Queue Person Pivot Field Value Pivot Field Names 1 1 10:00 entry 1 2 12:00 entry 1 3 8:00 entry 1 4 9:00 entry 1 1 12:00 exit 1 2 16:00 exit 1 3 12:00 exit 1 4 17:00 exit
3) Open a worksheet - Create a calculated field.
[Pivot Field Names] = 'Entry'
[Pivot Field Names] = 'Exit'
4) Drag Pivot Field Values to Columns - In my case it is timestamp so I formatted it to show hour
5) Drag your calculated field to Rows - right click - default table calculation - running total
You now have a graph showing the number of people in a queue by hour.
I found this a neat way to avoid Custom SQL and users were a lot less scared of this approach
I use this method as well. I transform my data into a running event log with "in" and "out" events this allows the queue tally to be accurate across the dataset. It can be messy if you, for example, want to fix your timeframe in the view. If you do this then make sure to use a LOD expression to control your start/stop times as they may be filtered out by your time reference.

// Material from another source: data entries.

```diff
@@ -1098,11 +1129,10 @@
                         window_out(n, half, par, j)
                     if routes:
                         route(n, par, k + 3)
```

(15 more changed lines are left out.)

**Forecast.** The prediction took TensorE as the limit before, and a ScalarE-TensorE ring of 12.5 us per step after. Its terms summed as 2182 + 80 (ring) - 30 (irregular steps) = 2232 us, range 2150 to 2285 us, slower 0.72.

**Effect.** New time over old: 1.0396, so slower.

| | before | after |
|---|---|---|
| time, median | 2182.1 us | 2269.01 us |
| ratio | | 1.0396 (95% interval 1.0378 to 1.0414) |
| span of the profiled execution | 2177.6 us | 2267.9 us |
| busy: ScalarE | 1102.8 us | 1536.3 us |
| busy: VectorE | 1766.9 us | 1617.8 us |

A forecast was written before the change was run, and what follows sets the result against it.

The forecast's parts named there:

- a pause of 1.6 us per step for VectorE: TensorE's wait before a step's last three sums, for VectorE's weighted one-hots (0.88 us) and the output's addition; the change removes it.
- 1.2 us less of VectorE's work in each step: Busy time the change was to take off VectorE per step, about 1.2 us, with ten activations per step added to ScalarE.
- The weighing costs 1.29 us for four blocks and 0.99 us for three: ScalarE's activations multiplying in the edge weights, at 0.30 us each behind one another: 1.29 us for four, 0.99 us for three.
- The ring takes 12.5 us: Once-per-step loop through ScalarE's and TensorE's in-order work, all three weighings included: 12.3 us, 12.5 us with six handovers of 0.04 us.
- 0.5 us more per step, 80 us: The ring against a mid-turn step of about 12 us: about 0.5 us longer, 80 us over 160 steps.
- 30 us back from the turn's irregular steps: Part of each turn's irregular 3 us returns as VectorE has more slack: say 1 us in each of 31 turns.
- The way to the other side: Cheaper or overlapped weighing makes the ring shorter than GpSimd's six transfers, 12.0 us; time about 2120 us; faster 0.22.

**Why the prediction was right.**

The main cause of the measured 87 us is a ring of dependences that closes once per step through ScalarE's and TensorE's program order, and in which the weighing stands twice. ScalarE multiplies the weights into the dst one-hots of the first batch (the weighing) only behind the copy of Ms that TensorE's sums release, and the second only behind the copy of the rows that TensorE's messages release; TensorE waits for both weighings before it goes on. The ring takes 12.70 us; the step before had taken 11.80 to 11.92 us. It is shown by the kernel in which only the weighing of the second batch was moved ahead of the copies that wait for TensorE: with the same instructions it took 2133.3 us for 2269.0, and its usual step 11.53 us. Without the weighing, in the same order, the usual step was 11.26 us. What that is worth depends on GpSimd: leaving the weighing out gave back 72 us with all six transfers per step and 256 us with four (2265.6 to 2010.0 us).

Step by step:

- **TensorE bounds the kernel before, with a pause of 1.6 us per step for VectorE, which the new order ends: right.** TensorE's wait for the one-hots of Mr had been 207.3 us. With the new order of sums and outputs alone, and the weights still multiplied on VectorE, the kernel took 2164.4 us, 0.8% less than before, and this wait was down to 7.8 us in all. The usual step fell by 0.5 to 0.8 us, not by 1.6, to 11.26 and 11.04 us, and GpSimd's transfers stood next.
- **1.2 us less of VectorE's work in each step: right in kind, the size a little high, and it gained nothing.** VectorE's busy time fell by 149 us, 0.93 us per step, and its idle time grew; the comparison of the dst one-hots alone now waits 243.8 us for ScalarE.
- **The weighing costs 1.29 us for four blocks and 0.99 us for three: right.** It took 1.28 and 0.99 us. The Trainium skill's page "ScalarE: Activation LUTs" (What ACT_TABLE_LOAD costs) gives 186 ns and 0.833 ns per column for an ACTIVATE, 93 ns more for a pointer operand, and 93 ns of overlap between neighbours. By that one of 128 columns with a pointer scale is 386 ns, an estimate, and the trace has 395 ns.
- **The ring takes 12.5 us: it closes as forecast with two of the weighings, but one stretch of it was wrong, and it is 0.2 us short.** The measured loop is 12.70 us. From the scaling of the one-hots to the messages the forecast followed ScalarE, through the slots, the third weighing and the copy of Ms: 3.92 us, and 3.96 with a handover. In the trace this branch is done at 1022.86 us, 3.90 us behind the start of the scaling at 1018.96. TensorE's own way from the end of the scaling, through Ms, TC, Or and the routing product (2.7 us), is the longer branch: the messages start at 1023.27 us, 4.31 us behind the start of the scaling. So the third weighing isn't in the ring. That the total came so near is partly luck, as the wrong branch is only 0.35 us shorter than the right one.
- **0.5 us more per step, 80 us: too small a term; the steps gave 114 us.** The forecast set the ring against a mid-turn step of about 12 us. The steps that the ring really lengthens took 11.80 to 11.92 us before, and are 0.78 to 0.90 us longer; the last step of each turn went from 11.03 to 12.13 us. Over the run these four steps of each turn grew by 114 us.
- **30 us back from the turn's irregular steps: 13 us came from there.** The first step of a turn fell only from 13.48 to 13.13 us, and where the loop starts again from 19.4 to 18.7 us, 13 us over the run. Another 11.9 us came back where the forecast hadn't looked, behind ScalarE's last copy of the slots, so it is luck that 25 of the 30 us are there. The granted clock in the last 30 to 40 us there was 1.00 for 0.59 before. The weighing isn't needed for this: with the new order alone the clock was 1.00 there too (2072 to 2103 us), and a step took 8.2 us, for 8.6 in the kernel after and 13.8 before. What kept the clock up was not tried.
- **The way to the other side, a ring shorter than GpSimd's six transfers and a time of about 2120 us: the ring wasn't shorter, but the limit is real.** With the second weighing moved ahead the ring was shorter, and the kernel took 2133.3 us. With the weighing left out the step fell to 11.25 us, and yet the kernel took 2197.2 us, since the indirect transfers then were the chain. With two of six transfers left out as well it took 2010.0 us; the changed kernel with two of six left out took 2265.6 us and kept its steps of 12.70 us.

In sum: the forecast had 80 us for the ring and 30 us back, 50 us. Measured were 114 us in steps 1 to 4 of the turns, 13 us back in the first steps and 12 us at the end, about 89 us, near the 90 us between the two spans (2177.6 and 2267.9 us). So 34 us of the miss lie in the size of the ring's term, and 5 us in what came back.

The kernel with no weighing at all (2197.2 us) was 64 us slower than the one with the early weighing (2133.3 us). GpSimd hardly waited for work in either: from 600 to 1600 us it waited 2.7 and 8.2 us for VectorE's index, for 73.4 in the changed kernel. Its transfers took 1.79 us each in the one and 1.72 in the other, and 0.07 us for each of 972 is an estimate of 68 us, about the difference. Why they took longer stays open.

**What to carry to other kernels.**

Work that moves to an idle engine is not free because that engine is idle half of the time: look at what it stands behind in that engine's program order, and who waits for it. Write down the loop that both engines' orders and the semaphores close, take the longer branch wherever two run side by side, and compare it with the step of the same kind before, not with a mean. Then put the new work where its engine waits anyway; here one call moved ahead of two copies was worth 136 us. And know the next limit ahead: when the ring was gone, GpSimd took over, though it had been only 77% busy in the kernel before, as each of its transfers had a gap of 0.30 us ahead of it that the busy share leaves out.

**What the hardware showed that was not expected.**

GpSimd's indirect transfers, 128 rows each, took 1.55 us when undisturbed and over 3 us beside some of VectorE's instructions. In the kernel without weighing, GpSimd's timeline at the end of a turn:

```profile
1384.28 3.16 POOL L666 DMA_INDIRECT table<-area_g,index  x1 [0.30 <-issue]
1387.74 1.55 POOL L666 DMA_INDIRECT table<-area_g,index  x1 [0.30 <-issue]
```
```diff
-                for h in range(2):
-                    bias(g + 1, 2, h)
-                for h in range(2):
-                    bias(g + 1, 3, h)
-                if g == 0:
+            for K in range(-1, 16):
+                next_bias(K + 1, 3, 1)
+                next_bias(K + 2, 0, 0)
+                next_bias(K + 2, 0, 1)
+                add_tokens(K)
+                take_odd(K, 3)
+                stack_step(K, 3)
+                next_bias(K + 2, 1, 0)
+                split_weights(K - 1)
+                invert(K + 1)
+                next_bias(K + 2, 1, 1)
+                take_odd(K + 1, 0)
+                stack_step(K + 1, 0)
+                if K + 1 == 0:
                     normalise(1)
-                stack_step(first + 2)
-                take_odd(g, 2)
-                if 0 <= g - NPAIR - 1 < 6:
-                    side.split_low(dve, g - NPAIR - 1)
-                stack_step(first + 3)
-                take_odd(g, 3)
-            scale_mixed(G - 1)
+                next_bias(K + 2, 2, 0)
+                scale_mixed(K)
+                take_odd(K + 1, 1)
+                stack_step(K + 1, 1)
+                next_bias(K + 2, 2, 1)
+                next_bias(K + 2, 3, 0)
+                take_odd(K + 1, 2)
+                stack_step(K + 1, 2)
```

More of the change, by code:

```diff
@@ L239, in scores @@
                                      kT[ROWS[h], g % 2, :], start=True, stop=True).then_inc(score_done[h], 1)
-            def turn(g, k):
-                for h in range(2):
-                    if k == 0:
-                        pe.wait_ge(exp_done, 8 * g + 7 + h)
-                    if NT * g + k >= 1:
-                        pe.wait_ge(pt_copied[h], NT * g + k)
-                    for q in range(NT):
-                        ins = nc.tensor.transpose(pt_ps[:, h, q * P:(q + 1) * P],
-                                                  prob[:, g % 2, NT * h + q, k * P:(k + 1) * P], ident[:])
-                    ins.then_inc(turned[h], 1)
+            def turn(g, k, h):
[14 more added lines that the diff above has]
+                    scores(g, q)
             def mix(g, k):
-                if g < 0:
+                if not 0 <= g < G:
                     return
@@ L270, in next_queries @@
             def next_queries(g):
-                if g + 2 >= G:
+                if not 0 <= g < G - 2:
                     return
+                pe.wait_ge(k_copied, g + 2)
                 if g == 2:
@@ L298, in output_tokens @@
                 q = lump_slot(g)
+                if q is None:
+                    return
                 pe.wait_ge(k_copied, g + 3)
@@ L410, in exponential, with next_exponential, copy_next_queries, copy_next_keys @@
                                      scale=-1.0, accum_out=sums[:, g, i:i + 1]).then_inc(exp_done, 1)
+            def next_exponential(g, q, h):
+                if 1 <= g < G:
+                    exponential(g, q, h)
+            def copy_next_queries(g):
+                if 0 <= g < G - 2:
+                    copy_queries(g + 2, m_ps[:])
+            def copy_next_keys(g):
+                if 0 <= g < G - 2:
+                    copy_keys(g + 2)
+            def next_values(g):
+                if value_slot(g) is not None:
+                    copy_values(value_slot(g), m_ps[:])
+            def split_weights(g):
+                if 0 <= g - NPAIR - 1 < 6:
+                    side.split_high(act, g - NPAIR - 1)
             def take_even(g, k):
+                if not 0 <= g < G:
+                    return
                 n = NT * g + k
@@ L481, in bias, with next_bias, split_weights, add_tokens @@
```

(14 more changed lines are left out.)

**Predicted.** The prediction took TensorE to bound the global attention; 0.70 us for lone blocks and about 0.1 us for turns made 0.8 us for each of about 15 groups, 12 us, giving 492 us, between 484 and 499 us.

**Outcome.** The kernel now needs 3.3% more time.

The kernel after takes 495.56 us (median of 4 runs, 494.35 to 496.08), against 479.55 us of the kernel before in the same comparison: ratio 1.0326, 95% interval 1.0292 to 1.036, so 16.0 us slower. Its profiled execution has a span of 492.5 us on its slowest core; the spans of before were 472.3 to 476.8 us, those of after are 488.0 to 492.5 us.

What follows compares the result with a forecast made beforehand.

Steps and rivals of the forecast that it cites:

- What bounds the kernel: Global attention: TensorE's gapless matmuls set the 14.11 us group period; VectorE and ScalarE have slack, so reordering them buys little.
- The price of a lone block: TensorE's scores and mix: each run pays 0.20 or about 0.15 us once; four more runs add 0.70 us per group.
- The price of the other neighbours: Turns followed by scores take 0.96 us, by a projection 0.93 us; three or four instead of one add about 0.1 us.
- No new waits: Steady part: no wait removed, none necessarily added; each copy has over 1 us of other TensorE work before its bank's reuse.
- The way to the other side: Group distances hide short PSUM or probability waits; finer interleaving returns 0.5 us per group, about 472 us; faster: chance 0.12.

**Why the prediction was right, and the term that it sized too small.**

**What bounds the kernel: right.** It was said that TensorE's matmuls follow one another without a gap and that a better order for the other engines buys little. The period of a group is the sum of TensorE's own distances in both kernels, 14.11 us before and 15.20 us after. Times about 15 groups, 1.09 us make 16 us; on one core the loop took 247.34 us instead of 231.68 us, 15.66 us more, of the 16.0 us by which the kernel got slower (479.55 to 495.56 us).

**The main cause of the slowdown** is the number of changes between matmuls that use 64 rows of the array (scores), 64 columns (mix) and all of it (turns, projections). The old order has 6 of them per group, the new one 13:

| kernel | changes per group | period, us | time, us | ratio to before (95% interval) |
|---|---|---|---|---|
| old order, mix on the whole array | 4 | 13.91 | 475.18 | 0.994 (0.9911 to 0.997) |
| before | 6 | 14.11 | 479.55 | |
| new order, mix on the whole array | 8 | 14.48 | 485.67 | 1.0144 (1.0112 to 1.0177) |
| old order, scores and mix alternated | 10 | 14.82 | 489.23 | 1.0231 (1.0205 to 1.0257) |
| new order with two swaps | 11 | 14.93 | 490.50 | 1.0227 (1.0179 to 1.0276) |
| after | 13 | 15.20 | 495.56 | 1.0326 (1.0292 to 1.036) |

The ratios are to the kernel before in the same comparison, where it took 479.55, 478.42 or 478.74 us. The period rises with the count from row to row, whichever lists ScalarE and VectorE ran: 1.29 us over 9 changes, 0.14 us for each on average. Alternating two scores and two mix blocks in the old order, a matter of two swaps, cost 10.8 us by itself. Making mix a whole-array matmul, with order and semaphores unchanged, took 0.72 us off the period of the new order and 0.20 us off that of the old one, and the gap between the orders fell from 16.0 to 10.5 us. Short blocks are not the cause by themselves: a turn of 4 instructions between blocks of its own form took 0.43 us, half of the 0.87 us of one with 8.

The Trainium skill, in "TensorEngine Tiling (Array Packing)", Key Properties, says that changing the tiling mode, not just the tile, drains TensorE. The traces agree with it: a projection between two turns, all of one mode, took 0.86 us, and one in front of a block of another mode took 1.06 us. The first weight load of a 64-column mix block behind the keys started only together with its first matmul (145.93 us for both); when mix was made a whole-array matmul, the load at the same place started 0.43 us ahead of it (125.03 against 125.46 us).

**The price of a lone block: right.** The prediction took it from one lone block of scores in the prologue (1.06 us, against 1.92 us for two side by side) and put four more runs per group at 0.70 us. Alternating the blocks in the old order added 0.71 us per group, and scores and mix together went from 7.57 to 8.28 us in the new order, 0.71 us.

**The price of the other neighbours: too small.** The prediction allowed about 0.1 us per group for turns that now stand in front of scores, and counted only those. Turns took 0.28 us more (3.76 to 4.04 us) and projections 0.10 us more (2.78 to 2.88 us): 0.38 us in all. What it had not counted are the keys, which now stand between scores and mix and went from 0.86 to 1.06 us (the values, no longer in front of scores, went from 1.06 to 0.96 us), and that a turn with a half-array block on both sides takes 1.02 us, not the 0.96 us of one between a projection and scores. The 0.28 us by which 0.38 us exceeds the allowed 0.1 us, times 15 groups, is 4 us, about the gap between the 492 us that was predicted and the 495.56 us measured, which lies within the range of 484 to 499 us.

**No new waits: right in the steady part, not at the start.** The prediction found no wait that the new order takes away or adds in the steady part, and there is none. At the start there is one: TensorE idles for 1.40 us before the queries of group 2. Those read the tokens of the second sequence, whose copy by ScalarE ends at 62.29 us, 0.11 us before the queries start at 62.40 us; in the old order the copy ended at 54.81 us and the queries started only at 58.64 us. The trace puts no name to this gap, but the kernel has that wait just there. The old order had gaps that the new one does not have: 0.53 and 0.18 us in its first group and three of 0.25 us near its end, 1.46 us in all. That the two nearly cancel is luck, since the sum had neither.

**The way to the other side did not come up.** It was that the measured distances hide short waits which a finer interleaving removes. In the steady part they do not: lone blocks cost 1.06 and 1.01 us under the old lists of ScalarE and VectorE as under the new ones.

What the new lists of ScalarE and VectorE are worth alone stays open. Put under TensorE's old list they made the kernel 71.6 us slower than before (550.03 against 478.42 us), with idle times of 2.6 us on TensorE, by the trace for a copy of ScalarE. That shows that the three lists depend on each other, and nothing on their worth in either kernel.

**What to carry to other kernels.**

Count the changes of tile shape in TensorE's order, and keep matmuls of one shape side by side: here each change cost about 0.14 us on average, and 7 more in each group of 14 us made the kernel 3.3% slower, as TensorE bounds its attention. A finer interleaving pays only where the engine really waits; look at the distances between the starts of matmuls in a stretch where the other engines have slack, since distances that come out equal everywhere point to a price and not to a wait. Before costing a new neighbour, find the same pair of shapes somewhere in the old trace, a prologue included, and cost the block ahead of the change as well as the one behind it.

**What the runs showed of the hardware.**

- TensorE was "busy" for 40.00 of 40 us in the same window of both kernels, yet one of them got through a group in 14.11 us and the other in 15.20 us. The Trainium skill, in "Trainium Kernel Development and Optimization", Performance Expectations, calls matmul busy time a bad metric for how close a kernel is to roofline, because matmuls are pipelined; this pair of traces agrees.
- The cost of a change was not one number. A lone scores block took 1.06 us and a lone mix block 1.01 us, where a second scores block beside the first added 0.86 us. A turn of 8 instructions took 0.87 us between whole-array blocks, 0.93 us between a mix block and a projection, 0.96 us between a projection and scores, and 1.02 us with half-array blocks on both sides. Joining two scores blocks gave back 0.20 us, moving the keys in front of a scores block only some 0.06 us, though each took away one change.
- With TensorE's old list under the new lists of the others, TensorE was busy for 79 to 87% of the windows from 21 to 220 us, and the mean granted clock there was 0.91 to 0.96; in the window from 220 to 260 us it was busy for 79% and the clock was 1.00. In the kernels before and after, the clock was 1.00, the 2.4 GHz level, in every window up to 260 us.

The double nice thing about the data being in this structure is that you can "show missing times" to fill in blank data as well as add "passthrough" events for a second marks graph to make a timeline of things that may happen in the queue but do not change the queue state. For example you could have an additional event of "Ate popcorn" with another timestamp and simply set its in/out value to zero. This allows tableau to set a mark at that time but you do not change the queue length duration.
You can go crazy with the data in that format: an example below is a patient care timeline with marks for specific events, colors for states and bars representing hospital location over time (sorry I cant show the whole thing due to information sensitivity) with ability to show or hide events as needed but maintain the overall flow (just make sure they are still on the details pane).